5 Responses to “Snark and snark, what is snark?”

  1. Jintian Says:

    Oy! I disagree with you about Trek not being a themes show. I’ve been blogging in my LJ about TNG the past two days, and it’s all about the themes, baby. Which begs the question, are we talking about the same show?

  2. LizB Says:

    You know, I think you’re both right. Trek has themes, but they rarely ever seem intentional — even when interviews with TPTB reveal that they were planned all along.

    Look at Voyager, a show which set itself up as having very limited arcs. Despite the fact that I know TPTB disliked most elaborate forms of continuity, themes or arc-concepts, I still see season 5 as Janeway’s descent. It started with her depression in “Night”. Contrary to canon, I don’t see her as having fully recovered from that until the catharsis of “Equinox 2″. The fact that said catharsis involved basically torturing a Starfleet officer only makes Janeway’s darkness more interesting to me.

    (Interesting enough that I basically gave up on the show shortly after she returned to her perky norm.)

    That’s a theme, but I don’t believe it was there by plan or intention.

  3. Jemima Says:

    I was thinking of TOS and VOY, but themes still don’t leap to mind when I think of TNG. Stolen TOS plots, bad acting, and unsympathetic characters, maybe, but not themes.

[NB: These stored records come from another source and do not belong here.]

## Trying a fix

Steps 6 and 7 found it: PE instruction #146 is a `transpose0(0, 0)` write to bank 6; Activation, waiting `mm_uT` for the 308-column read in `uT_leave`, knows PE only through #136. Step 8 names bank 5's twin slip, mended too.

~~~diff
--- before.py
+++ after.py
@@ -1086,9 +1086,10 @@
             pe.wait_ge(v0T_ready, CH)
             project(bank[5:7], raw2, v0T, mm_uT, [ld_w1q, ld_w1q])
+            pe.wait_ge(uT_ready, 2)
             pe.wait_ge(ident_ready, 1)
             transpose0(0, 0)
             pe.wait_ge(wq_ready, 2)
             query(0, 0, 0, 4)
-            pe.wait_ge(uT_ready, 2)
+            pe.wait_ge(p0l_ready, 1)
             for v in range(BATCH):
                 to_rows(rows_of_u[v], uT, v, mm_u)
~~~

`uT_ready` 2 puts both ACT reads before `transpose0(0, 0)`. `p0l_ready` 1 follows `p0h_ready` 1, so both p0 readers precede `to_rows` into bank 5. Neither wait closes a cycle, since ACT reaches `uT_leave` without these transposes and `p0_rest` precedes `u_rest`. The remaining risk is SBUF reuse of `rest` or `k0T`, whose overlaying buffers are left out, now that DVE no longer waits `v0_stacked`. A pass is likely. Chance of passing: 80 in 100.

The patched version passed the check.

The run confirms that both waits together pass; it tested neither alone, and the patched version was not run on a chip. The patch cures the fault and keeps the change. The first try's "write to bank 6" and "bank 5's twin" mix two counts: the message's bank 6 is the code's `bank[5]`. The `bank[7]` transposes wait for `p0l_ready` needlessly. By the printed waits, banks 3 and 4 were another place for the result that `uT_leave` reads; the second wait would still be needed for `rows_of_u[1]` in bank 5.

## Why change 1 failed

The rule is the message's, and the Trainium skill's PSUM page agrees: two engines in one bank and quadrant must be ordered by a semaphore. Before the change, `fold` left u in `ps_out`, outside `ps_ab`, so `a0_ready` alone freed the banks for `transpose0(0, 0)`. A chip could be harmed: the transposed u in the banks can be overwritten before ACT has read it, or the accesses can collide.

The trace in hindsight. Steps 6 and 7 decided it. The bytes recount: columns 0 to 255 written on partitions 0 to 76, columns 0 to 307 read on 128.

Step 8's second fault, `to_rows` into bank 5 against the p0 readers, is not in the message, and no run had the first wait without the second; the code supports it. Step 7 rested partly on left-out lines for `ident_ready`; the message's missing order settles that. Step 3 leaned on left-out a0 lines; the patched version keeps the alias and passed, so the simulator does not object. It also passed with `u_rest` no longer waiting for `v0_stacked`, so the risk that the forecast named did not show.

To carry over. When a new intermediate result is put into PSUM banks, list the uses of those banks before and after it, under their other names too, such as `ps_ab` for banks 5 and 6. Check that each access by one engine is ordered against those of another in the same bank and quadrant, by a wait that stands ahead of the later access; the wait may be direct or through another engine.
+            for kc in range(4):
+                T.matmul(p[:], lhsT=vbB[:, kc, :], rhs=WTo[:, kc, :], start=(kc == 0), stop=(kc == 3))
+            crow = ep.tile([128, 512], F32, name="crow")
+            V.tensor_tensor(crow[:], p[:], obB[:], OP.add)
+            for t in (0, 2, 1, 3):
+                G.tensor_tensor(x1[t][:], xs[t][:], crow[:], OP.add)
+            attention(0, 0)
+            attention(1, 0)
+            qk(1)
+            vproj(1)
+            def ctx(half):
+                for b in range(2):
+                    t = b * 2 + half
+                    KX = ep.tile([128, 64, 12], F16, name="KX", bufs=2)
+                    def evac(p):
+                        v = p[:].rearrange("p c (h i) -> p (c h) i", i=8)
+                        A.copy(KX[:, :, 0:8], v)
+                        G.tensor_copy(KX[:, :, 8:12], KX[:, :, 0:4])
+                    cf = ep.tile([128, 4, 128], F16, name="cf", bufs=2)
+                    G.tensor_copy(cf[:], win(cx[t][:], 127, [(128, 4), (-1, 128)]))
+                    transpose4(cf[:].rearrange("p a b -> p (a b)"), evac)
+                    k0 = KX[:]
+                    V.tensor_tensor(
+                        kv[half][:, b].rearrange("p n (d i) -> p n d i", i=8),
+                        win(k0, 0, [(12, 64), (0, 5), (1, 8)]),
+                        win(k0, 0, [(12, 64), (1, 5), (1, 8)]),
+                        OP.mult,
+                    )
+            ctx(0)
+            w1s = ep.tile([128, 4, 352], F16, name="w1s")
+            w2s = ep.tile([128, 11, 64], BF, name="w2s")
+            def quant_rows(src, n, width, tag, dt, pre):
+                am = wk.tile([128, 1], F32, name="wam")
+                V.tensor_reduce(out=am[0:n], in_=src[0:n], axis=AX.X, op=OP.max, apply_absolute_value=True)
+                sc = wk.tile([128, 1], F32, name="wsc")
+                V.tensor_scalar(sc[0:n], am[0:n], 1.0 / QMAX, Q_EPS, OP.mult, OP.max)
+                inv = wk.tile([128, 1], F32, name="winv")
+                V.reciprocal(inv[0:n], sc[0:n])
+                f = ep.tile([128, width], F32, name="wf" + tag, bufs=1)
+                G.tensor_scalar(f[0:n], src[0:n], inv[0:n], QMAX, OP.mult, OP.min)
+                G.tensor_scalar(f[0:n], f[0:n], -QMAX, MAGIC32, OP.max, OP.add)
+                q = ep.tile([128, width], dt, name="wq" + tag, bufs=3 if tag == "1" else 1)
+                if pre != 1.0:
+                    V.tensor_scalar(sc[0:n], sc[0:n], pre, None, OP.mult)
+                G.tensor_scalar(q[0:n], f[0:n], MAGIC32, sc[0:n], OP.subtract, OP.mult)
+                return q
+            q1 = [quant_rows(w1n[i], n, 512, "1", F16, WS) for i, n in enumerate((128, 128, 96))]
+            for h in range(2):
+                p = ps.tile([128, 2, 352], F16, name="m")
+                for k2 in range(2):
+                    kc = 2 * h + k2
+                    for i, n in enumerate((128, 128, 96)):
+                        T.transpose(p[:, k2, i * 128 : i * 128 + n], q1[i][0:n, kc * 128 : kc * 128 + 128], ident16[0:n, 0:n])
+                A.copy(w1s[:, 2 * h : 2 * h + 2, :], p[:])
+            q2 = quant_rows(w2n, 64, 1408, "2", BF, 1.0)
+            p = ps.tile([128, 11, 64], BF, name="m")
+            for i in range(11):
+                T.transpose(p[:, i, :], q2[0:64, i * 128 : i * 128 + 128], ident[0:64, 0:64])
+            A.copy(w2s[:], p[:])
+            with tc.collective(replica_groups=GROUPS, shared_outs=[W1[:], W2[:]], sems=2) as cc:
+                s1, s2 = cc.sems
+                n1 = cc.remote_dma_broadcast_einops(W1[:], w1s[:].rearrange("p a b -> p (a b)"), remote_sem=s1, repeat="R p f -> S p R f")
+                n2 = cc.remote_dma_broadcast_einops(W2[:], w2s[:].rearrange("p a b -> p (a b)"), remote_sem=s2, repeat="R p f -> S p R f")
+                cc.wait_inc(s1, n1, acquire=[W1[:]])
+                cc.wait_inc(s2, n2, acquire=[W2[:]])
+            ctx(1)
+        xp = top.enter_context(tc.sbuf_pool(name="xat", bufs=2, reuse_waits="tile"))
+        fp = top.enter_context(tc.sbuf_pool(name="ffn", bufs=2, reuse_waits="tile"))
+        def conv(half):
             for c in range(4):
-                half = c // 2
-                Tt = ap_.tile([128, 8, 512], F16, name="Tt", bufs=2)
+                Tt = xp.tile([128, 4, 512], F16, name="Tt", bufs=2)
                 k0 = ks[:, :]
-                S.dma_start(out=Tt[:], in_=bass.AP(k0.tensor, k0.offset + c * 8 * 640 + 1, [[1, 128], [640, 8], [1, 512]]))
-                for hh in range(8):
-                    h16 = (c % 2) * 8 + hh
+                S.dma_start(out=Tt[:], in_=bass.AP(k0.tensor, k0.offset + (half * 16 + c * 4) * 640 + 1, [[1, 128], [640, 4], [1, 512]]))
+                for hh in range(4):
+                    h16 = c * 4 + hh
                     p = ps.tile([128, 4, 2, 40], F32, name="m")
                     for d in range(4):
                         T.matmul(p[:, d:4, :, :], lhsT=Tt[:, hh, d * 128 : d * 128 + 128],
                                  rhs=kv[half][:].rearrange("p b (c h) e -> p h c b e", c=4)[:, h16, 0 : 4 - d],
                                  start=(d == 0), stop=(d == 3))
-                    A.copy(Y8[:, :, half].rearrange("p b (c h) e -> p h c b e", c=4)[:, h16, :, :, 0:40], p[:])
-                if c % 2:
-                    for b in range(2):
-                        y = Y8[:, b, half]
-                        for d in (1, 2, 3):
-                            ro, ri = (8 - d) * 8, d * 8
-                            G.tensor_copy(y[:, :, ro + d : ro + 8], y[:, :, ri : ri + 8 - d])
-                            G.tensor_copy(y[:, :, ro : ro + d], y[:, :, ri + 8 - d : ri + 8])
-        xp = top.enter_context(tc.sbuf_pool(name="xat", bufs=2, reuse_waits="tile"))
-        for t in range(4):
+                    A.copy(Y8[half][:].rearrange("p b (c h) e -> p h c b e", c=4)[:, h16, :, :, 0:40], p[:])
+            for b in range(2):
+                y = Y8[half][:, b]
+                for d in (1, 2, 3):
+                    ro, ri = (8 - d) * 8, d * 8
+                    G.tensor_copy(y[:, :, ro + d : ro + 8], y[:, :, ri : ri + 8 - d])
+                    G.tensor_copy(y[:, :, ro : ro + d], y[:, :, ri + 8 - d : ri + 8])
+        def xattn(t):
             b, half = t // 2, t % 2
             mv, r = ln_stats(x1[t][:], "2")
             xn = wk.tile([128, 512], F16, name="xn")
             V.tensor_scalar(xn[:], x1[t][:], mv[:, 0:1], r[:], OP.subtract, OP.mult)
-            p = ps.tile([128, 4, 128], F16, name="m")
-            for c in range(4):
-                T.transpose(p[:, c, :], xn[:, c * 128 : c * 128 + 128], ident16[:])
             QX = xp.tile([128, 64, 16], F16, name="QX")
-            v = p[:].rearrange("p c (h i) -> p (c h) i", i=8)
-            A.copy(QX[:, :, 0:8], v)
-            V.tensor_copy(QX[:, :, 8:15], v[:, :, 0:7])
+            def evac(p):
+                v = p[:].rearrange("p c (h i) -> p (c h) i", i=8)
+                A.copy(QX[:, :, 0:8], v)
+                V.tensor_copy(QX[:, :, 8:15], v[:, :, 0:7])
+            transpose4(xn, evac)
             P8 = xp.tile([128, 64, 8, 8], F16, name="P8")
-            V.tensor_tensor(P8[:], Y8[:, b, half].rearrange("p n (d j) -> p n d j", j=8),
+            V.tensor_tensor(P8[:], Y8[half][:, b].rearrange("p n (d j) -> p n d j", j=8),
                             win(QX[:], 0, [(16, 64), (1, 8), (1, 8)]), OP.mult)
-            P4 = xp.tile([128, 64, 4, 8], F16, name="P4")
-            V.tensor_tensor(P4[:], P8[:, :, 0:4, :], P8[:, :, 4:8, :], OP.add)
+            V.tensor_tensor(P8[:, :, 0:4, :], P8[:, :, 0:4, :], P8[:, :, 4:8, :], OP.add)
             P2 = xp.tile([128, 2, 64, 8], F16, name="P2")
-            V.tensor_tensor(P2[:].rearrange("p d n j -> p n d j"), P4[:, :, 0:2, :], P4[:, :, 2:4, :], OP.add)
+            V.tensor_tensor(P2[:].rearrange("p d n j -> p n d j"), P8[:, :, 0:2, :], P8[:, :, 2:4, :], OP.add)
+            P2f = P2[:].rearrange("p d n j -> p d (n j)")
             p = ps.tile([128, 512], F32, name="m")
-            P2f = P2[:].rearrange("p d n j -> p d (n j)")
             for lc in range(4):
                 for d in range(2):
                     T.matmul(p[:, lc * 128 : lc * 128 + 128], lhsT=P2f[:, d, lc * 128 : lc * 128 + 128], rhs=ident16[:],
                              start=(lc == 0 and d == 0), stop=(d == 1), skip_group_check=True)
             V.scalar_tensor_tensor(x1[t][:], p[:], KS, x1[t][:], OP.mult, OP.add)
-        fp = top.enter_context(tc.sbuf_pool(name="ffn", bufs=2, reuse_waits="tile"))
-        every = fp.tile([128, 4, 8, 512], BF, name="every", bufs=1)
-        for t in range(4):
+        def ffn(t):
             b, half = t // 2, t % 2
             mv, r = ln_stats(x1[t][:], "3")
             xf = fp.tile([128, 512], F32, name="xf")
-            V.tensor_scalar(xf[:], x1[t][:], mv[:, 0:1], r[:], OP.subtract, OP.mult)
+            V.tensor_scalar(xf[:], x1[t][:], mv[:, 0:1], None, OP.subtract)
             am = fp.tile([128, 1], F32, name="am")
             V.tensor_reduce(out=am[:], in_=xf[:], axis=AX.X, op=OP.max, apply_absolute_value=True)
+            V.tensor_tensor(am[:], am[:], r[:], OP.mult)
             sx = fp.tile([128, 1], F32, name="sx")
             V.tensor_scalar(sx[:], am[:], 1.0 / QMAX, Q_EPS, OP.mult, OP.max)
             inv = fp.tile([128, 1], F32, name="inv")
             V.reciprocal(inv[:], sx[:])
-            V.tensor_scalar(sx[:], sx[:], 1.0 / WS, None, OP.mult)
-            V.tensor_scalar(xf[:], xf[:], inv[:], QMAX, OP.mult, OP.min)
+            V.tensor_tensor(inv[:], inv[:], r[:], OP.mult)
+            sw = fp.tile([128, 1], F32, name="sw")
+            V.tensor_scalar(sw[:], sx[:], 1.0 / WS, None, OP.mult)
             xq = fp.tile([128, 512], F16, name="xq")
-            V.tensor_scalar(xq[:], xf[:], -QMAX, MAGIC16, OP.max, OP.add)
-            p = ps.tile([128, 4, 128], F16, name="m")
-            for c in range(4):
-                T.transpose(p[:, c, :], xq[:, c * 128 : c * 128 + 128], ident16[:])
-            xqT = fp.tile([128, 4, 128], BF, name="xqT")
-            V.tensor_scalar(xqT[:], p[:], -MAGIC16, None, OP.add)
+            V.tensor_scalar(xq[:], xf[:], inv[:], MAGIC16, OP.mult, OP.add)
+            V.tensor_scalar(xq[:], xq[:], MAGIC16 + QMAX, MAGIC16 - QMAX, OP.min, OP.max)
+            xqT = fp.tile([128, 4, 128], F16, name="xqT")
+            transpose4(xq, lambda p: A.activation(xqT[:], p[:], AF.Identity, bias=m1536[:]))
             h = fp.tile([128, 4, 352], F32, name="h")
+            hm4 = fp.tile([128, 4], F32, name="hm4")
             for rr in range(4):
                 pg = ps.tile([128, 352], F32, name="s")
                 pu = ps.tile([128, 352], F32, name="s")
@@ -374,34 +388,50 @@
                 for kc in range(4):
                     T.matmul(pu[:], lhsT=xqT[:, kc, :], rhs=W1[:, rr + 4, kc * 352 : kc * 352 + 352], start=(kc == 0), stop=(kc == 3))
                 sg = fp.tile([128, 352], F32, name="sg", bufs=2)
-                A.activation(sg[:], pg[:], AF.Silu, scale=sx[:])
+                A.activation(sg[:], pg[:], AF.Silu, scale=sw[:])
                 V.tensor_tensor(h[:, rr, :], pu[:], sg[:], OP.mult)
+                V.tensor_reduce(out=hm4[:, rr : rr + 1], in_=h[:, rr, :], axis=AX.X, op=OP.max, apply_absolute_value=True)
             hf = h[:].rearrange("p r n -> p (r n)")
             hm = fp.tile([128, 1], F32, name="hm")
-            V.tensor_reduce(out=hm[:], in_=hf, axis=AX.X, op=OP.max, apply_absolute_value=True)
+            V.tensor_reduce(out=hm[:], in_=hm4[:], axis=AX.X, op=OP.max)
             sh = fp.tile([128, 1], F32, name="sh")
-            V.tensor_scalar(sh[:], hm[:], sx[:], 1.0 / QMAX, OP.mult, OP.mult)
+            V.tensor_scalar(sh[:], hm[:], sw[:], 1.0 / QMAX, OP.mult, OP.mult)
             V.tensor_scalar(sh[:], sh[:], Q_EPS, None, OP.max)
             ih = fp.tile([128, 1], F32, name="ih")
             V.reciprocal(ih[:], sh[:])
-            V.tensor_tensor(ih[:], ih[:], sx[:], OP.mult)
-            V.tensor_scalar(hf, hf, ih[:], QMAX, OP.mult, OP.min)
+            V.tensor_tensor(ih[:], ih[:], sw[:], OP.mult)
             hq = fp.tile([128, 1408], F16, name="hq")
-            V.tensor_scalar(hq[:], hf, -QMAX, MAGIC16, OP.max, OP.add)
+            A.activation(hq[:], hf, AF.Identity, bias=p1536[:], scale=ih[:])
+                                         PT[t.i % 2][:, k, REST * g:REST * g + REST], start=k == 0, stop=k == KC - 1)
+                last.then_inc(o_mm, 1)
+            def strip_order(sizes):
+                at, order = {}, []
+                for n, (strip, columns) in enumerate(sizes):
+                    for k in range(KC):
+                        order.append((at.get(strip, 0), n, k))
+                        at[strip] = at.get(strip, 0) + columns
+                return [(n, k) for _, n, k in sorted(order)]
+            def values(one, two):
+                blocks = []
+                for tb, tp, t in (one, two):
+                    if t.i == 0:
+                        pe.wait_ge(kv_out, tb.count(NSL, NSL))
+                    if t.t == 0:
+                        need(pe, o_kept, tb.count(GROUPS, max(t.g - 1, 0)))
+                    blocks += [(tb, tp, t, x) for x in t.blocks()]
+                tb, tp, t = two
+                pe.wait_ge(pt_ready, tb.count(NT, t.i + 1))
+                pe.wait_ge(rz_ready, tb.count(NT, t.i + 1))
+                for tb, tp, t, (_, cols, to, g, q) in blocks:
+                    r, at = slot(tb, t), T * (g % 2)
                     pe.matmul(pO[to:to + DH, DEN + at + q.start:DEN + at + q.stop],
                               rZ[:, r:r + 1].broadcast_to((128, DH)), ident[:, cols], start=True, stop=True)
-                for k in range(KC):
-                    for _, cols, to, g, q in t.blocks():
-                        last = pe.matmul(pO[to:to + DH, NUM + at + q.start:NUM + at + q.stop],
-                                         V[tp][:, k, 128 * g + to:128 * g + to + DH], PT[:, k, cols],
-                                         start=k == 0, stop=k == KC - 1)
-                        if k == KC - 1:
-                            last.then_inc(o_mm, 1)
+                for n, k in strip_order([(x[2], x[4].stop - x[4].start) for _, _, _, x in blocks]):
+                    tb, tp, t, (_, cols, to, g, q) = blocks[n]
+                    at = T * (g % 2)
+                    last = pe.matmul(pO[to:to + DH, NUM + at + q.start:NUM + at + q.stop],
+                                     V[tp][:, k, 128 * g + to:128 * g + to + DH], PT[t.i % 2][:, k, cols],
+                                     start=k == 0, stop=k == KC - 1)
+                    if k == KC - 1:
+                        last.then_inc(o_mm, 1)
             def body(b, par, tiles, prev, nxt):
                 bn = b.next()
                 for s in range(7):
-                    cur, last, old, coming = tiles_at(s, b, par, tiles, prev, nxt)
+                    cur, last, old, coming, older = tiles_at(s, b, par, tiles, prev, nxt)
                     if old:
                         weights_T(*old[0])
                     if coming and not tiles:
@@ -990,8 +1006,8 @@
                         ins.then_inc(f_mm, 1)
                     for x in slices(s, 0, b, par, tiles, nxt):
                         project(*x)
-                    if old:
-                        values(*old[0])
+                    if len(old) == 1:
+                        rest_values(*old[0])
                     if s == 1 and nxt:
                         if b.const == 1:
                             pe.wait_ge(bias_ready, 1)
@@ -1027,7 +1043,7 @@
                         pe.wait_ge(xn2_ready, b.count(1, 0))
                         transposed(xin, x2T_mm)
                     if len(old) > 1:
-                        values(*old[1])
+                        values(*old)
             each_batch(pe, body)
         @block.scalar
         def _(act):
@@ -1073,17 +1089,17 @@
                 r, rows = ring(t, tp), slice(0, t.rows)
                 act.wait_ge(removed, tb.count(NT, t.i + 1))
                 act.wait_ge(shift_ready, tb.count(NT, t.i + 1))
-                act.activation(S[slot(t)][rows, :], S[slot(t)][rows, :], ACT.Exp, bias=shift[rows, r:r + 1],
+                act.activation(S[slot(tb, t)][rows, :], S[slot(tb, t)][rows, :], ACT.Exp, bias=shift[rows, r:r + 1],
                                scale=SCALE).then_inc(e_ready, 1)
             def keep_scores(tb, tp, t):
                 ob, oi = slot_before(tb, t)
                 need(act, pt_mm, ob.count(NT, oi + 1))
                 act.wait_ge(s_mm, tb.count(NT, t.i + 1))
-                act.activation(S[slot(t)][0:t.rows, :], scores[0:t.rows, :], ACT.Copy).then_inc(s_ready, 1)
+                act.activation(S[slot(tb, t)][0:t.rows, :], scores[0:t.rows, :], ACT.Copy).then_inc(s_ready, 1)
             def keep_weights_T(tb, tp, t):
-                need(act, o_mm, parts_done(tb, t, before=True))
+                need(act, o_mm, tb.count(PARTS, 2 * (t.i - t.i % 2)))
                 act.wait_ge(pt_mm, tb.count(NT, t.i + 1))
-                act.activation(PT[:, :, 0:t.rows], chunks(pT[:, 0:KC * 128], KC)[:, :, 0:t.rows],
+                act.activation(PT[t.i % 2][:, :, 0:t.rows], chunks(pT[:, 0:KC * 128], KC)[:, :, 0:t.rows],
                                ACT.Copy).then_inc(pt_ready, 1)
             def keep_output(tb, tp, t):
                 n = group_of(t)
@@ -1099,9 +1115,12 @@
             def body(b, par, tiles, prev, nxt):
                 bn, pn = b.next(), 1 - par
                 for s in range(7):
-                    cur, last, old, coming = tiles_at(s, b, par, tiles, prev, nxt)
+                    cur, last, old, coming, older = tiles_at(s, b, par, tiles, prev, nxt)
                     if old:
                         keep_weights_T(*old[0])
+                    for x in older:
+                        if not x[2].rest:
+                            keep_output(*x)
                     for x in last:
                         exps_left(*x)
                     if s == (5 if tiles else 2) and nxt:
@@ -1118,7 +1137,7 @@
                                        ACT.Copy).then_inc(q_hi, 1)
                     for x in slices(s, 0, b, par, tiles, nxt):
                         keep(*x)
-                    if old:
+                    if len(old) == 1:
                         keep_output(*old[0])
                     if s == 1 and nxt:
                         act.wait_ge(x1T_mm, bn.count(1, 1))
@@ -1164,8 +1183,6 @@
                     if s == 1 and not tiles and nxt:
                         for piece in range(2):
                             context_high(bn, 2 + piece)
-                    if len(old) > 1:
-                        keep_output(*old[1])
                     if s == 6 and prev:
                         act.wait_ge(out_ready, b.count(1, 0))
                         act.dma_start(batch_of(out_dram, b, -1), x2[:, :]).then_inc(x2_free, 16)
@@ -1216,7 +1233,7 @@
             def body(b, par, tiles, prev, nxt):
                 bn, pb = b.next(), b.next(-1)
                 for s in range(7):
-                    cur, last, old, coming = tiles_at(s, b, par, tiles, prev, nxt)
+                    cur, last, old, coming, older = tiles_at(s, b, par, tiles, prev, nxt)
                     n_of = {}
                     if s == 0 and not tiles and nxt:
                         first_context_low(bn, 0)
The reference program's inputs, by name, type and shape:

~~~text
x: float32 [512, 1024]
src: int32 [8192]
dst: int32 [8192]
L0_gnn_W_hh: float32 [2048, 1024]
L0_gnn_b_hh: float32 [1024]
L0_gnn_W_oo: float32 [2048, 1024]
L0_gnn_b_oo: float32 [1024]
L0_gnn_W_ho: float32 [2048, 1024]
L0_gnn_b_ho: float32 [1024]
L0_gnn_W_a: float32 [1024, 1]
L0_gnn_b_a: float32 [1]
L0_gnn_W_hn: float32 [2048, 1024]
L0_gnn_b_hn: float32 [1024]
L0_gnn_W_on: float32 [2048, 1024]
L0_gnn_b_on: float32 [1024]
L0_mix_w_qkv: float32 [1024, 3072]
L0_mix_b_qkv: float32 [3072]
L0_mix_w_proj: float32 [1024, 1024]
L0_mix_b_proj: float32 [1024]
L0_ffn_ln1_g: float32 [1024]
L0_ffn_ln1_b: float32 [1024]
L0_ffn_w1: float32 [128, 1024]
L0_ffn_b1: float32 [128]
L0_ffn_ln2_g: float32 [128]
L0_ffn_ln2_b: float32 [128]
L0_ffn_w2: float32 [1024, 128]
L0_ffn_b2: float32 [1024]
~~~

    A cool sci-fi concept is not in and of itself a theme - so Q’s trial of humanity was more of an idea tossed out there for the fans to expand in their own minds (a typical approach in sci-fi) than the sort of underlying thread of feeling that makes a literary theme. I can’t think of anything in TNG that compares to, say, Spike draped over a cross for foreshadowing (see MustangSally) or the Glory arc for continuity. DS9 may have had themes, but I agree with Liz that the rest of Trek has them unintentionally, if at all.

  4. Jintian Says:

    How about just the basic theme of embracing diversity, both in terms of species and cultures? Or if you want to be more specific, individuality versus the Borg collective (aka wanting-everybody-to-be-like-us)? Data trying to figure out what it means to be human? And I thought VOY had this whole thing about the Prime Directive?

    Admittedly, I haven’t seen every single episode of these shows (that’s why I bought a full set of TNG and am watching them now), but I seem to recall that these issues did keep recurring. Which, to me, reads as intentional.

  5. Jemima Says:

    Everyone talks about Trek diversity and IDIC, but I can’t think of any good thematic use it was put to, besides the half-black/half-white dudes of TOS.

    There’s certainly theme potential in Spock/Data/Odo/EMH/Seven/T’Pol discovering their fundamental humanity, but it was more often a plot device beaten to death than a theme developed over the course of a series. The Borg were also overdone, making them both less of an intentional theme than a weekly writing cop-out.

    Or I’m just pessimistic that way.